Assignment: Nothing outside the range below should be printed. Output exactly the lines from the line with "base[stage_name] = total" to the line with "# ... lines 365 to 384 left out", both included.

Records from a data source
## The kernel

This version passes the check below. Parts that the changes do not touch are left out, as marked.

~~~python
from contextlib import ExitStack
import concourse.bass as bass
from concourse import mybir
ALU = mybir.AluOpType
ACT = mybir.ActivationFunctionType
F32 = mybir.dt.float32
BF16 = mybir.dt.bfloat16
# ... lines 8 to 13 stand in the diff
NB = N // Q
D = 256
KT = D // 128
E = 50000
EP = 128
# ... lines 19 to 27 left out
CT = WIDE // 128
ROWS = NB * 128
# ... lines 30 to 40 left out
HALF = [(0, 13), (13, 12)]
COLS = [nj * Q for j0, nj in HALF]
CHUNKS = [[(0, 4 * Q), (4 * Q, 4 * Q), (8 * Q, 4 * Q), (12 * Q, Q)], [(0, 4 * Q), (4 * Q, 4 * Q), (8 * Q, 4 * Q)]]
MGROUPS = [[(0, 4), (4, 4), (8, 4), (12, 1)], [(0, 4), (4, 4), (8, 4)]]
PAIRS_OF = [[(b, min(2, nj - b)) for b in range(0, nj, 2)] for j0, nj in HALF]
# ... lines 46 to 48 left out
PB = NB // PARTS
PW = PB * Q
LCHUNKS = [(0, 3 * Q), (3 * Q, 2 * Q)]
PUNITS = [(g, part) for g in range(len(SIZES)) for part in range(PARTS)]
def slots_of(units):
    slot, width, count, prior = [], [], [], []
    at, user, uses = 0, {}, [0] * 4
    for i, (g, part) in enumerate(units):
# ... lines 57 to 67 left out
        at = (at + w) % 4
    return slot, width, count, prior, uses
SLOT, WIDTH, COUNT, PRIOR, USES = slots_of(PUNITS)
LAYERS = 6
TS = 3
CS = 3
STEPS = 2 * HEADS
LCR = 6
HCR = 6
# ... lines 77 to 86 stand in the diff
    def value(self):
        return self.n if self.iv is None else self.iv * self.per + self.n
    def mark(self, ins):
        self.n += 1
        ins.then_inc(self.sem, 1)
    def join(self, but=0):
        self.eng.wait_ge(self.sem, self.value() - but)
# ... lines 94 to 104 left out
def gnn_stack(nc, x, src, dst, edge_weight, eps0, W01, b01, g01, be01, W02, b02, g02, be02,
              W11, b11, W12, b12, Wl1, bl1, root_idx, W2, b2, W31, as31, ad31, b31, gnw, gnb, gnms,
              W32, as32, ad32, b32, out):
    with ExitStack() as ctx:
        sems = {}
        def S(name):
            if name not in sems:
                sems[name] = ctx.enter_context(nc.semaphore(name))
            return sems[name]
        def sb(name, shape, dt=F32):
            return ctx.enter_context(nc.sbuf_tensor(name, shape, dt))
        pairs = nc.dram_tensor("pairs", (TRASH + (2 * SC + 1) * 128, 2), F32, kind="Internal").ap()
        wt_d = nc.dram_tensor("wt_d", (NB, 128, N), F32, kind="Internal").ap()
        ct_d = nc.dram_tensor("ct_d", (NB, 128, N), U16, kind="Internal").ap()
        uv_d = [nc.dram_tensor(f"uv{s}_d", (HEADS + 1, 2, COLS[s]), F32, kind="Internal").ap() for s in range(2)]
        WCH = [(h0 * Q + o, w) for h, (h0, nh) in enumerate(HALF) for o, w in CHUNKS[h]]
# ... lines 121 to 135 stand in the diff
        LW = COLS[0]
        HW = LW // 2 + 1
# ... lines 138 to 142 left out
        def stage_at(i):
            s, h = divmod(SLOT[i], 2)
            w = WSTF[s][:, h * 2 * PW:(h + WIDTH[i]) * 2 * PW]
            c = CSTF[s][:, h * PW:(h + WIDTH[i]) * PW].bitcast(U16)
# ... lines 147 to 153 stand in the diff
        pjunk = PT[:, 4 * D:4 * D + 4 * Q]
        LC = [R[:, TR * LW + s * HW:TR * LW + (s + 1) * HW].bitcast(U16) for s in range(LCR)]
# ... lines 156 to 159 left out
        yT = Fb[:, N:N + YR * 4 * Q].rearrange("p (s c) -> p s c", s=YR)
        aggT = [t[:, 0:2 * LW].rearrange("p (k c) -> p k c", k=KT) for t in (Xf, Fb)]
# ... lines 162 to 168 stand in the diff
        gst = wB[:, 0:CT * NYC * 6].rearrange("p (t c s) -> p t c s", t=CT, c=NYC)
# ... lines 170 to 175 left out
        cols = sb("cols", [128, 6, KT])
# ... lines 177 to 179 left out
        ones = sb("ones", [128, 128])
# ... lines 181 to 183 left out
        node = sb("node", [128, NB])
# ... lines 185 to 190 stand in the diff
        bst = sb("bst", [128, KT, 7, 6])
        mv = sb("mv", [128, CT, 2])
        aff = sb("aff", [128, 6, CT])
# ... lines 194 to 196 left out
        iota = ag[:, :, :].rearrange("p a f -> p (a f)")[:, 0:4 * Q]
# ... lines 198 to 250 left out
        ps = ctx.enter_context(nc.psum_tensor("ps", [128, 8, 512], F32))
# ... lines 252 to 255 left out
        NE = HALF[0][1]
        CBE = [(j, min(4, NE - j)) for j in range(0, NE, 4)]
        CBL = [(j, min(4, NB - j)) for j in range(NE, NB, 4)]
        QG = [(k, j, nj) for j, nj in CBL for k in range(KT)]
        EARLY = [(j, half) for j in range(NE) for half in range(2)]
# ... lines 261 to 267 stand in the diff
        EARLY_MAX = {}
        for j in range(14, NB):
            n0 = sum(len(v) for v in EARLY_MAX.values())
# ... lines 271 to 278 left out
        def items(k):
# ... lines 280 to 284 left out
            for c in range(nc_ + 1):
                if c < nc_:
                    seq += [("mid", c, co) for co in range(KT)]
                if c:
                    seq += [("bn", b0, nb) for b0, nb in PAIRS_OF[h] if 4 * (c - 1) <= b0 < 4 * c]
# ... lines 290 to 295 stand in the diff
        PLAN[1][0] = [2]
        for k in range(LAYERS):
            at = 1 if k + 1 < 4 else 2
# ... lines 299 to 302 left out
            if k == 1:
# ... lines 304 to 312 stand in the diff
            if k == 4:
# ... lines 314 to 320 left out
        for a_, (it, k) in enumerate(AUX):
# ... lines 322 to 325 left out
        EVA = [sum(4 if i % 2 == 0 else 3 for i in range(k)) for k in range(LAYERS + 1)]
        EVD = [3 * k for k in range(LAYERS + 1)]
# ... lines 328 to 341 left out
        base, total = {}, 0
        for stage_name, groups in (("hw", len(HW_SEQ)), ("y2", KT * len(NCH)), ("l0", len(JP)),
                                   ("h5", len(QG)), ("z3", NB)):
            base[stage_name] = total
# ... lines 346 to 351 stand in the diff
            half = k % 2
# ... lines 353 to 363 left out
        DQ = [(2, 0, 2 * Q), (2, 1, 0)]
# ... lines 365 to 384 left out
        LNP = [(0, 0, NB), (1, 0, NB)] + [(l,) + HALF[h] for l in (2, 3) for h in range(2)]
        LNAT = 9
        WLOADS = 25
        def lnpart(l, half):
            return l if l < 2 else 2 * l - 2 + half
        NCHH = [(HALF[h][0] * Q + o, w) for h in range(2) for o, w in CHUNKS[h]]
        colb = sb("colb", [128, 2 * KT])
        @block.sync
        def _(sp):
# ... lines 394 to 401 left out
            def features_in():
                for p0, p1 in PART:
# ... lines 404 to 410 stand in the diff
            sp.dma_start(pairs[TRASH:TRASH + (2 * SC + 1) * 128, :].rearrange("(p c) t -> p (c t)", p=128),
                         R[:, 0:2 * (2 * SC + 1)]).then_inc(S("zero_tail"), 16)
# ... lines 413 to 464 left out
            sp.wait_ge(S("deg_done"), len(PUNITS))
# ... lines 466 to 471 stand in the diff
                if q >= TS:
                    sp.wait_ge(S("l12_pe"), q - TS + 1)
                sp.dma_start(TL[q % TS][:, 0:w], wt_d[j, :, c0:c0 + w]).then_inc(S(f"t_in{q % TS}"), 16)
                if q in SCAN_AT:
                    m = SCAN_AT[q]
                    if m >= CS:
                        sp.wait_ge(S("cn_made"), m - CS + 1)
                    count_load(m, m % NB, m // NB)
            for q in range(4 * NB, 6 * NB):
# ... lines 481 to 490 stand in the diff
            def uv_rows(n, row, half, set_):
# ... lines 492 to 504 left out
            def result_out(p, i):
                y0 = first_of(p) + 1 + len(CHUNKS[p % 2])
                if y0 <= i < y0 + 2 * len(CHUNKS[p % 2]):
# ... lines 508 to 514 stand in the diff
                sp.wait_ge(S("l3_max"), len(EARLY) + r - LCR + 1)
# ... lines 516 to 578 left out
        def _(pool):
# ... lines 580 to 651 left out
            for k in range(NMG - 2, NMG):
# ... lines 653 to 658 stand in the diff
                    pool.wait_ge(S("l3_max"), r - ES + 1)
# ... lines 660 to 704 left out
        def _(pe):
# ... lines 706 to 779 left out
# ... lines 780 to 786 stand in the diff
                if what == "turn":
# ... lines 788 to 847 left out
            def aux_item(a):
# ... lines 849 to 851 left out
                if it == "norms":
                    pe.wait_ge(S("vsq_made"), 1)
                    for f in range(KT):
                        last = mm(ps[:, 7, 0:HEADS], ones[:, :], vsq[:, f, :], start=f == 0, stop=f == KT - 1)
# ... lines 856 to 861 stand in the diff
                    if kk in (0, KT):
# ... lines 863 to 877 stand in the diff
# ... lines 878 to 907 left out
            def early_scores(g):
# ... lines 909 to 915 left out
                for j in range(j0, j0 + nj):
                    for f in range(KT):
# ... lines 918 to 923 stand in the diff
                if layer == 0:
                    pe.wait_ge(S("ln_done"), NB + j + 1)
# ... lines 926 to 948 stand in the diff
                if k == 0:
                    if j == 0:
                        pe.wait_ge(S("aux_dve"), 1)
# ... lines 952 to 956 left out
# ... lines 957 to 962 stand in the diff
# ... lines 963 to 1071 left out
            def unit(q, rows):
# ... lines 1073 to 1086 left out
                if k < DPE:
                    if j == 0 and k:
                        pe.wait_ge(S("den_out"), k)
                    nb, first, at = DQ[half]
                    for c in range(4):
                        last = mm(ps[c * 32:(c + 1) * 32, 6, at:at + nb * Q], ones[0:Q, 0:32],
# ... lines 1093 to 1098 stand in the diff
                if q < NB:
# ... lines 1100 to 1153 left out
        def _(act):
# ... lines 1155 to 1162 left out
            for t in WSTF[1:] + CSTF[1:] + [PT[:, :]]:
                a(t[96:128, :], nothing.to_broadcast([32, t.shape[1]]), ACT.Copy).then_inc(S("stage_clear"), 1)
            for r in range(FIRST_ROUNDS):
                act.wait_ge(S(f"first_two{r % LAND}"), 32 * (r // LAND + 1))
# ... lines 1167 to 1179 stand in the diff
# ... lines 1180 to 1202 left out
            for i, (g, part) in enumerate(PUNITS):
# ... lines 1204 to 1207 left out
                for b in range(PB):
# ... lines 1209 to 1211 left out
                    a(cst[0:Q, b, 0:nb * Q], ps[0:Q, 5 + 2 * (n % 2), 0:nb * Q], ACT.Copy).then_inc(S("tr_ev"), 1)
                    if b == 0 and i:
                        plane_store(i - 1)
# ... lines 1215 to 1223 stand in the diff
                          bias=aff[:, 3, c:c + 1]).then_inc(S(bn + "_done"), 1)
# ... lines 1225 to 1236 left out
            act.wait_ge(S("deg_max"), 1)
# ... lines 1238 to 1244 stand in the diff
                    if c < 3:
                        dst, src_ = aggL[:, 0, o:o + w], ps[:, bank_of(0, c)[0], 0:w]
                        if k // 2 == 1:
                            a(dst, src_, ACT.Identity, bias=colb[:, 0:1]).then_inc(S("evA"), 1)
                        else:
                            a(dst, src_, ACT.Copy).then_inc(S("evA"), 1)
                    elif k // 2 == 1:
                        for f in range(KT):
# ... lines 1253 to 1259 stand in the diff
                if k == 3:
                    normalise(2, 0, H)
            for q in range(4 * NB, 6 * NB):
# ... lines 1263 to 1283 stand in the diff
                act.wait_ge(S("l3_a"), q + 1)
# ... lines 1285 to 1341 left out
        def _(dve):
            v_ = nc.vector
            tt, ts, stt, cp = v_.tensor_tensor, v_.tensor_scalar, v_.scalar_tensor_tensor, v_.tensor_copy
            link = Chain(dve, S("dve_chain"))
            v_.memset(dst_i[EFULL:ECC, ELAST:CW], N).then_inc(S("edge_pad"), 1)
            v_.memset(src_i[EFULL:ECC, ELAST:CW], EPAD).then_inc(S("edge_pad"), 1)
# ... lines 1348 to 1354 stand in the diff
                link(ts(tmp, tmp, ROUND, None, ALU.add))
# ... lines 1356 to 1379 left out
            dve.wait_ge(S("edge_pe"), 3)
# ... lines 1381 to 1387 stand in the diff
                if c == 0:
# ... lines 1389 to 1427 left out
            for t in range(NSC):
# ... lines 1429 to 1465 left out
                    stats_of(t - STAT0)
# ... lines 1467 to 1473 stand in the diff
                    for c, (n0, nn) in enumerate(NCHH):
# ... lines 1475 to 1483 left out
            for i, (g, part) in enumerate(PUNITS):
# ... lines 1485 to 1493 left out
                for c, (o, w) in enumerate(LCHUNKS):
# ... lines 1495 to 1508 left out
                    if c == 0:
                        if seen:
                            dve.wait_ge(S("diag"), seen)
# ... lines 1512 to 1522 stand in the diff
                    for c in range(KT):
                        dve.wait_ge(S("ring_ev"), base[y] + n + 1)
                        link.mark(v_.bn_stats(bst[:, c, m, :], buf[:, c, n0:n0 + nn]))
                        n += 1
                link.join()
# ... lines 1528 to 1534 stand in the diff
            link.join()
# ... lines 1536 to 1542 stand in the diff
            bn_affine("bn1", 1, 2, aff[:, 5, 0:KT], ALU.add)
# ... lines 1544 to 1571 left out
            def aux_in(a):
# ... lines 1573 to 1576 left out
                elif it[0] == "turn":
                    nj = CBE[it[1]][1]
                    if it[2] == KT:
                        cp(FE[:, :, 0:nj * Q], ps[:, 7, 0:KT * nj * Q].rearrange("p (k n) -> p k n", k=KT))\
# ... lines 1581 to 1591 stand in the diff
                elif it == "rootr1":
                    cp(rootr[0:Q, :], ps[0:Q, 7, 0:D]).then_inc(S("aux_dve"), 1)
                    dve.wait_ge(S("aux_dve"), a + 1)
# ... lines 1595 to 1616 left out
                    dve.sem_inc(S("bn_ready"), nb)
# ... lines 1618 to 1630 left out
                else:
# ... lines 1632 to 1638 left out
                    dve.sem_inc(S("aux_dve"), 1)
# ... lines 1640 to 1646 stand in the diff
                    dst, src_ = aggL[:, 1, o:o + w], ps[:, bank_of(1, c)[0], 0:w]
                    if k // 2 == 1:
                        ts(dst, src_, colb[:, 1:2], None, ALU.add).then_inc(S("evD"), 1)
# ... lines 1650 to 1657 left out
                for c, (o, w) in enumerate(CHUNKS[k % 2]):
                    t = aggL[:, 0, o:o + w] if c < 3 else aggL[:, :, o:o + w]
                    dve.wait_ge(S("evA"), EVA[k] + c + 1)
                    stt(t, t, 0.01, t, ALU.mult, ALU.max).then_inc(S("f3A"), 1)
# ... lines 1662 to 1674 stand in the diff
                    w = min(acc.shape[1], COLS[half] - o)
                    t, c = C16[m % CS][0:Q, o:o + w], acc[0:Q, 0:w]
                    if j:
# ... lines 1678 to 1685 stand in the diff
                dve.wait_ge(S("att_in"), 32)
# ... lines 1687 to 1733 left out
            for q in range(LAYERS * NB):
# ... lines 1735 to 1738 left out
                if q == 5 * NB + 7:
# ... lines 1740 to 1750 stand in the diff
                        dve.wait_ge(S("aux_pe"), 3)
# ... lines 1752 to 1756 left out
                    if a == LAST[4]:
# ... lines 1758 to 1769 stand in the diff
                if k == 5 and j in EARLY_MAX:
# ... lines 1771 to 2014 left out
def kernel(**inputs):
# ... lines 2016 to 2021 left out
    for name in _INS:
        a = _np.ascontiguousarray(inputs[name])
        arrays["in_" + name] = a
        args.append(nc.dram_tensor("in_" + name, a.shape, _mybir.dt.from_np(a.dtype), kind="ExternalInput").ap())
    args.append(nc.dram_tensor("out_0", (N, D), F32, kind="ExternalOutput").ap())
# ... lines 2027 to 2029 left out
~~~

Solution to this problem:
            base[stage_name] = total
# ... lines 346 to 351 stand in the diff
            half = k % 2
# ... lines 353 to 363 left out
        DQ = [(2, 0, 2 * Q), (2, 1, 0)]
# ... lines 365 to 384 left out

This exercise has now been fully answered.